TeamViewer has stronger brand recognition and broader cross-platform coverage; better fit for organizations valuing established vendor relationships. AnyDesk delivers faster connection performance with lower bandwidth requirements; better fit for cost-conscious users and MSPs in markets with limited bandwidth. The answer depends on whether brand stability or performance economics matters more.
Q3: How much does remote desktop really cost?
Solo user: 0 to 25 USD per month. SMB IT team: 100 to 500 USD per month. MSP serving 100-500 customer endpoints: 250 to 2,000 USD per month. Mid-market IT (50+ technicians): 5,000 to 30,000 USD per month. Enterprise compliance-grade (BeyondTrust): 60,000 to 500,000+ USD per year. Match the tier to your actual usage.

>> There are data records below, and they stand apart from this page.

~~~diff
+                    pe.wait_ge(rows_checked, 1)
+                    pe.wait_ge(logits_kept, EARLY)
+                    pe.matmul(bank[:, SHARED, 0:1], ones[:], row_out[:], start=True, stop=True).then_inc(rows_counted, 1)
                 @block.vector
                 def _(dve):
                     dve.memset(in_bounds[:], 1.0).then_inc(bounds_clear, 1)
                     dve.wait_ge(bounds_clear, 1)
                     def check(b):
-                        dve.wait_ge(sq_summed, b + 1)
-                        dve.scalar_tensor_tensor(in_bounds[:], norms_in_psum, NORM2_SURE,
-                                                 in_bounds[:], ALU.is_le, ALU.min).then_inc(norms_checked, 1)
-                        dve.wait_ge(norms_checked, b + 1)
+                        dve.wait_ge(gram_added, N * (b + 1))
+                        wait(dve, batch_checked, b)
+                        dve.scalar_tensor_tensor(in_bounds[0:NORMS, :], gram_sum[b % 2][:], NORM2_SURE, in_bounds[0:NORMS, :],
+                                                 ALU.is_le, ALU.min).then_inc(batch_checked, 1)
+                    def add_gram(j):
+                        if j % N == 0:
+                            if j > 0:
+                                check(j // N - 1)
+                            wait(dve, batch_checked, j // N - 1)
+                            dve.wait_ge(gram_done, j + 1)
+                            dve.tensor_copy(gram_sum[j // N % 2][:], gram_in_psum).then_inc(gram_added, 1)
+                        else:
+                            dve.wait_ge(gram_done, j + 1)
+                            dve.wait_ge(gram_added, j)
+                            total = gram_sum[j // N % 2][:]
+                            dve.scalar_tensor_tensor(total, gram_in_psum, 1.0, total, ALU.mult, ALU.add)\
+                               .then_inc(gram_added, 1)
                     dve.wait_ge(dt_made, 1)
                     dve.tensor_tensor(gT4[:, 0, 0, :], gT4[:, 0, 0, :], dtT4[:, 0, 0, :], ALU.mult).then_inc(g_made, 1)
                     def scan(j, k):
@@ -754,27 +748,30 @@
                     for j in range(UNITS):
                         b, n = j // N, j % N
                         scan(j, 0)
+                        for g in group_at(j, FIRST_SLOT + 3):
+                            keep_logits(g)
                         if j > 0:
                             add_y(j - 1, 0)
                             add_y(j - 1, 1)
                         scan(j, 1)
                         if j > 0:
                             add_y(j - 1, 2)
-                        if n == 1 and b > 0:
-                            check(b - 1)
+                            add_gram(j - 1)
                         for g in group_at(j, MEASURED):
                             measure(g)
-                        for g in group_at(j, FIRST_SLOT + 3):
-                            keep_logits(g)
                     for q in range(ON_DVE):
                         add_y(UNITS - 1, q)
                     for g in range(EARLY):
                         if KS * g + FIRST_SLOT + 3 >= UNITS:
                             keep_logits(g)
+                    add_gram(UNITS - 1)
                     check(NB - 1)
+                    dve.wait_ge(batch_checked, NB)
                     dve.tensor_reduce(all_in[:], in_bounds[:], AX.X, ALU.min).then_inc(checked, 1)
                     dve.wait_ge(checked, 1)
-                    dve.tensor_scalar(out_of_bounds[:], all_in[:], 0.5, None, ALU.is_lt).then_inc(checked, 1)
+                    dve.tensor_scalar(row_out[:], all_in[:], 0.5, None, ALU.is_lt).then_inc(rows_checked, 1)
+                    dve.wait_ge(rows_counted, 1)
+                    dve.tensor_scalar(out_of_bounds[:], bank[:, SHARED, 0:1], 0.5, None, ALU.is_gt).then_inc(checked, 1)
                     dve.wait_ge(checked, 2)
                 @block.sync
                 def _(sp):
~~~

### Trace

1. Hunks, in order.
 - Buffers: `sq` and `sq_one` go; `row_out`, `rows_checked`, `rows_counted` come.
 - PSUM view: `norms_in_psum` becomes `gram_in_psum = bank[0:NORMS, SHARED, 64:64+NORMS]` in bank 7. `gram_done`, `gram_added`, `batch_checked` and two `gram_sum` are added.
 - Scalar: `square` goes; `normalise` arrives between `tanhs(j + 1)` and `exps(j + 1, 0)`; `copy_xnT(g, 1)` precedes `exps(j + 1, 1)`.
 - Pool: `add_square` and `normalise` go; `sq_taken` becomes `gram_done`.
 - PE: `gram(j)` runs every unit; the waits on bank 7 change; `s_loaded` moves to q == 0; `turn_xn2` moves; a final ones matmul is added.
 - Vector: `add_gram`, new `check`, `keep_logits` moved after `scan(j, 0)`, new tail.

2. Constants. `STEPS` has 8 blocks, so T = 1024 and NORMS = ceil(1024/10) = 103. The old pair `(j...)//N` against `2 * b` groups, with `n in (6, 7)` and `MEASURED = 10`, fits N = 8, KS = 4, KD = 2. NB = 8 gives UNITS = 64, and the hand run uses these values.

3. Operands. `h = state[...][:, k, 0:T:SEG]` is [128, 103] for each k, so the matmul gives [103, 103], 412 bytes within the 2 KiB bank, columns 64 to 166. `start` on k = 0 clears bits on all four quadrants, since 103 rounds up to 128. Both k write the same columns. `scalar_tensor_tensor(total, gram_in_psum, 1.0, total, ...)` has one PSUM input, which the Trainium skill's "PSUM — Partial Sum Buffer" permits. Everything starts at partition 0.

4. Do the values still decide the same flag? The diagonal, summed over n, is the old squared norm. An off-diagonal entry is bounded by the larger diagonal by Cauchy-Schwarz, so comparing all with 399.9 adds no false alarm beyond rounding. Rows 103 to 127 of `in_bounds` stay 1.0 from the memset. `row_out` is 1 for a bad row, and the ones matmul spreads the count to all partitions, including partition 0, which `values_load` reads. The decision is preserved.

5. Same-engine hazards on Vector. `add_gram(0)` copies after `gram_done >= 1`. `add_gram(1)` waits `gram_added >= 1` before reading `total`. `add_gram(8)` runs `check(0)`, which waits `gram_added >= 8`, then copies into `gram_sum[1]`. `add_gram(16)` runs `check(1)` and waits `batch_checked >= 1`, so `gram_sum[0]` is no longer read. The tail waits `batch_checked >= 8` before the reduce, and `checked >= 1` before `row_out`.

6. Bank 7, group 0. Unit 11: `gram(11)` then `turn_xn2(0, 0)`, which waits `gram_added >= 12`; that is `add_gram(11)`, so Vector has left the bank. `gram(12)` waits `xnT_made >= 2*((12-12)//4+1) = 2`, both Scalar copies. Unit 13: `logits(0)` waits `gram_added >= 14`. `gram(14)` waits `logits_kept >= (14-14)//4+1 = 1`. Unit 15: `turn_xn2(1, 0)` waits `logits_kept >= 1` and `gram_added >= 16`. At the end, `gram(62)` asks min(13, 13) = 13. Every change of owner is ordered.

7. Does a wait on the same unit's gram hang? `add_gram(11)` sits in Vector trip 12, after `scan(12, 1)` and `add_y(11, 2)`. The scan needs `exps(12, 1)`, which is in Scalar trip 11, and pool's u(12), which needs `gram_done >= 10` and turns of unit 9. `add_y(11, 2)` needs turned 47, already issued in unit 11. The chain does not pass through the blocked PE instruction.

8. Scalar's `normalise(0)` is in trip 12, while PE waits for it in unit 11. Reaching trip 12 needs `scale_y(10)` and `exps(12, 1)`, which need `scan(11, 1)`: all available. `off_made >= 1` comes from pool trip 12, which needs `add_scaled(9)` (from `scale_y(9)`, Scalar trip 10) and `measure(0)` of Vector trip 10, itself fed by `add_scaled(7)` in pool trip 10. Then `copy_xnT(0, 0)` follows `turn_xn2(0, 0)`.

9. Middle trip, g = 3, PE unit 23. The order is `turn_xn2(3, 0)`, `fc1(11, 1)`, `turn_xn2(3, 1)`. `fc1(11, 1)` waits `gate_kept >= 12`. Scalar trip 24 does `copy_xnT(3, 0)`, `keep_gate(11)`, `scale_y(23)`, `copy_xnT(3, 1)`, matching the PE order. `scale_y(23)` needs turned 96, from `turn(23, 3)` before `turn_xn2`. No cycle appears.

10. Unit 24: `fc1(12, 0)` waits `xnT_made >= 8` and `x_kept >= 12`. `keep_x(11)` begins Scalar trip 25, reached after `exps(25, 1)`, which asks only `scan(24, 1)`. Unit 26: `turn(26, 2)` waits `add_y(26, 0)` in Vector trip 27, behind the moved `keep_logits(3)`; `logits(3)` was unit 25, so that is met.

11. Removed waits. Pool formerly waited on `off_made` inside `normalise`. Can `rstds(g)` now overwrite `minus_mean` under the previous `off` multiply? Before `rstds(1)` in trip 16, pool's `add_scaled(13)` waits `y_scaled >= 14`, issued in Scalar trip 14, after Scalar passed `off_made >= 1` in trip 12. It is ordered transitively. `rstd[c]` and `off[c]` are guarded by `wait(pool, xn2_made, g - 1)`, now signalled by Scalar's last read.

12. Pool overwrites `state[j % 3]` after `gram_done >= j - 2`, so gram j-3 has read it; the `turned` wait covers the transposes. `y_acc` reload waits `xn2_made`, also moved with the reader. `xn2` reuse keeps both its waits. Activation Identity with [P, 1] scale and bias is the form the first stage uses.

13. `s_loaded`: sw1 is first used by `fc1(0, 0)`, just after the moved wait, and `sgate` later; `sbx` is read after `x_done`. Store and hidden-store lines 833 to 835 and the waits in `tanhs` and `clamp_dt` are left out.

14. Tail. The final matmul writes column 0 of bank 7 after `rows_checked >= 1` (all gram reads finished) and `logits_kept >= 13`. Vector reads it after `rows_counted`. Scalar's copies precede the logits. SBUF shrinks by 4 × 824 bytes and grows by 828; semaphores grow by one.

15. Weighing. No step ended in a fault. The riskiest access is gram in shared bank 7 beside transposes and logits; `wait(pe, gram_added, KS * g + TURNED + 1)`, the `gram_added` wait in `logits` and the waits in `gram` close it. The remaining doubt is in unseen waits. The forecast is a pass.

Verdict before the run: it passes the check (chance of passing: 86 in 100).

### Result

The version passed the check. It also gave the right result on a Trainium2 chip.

Q4: Do I need MFA on remote desktop tools?
Yes. Remote access tools are a leading initial access vector for ransomware. Modern tools enforce MFA by default at SMB tier and above. Tools without enforceable MFA fail SOC 2, HIPAA, and PCI-DSS audits. If your tool does not support enforced MFA, switch.
Q5: What is the difference between attended and unattended access?
Attended access requires the user on the remote machine to accept the connection request. Unattended access connects without user acceptance (configured in advance). IT support typically uses both modes; remote work is always unattended. MSPs primarily use unattended for proactive maintenance.
Q6: How does session-based vs per-user licensing work?
Per-user licensing assigns one license to one named technician (license travels with the person). Session-based licensing counts the number of concurrent sessions running at any moment regardless of which technician initiated them. For IT teams where many technicians share a smaller pool of active sessions, session-based often saves money. Calculate at your usage pattern.
Q7: Can I use Chrome Remote Desktop for business?
Technically yes for personal access. Practically no for business use because Chrome Remote Desktop lacks audit logging, granular access controls, MFA enforcement, and compliance certifications. Free does not justify the audit and breach risk. Use Splashtop, AnyDesk, or commercial alternatives at SMB tier.
Q8: What about VPN-based remote access vs remote desktop?
VPN gives users access to corporate network resources from outside. Remote desktop gives users access to a specific computer's screen and inputs. Different use cases. Most modern remote work setups combine both: VPN for network resources plus remote desktop for accessing a specific machine. Some tools (Citrix DaaS) combine both functions natively.
Q9: How do compliance certifications work for remote desktop?
SOC 2 Type II covers vendor security controls per the AICPA SOC reporting framework. HIPAA requires Business Associate Agreement (BAA) and specific audit features for healthcare. PCI-DSS requires session recording and access controls for payment card environments. FedRAMP authorizes federal government use. Verify which certifications your audit firm requires before signing.
Q10: How do AI features in 2026 remote desktop tools actually help?
Genuinely useful 2026 AI features include: automated session summary and ticket creation (TeamViewer, ConnectWise), suspicious behavior detection on unattended sessions (BeyondTrust, NinjaOne), AI-assisted troubleshooting suggestions during sessions (TeamViewer, Splashtop), and automated screenshot and video search across recorded sessions (BeyondTrust). Marketing-only AI without specific use cases is decoration.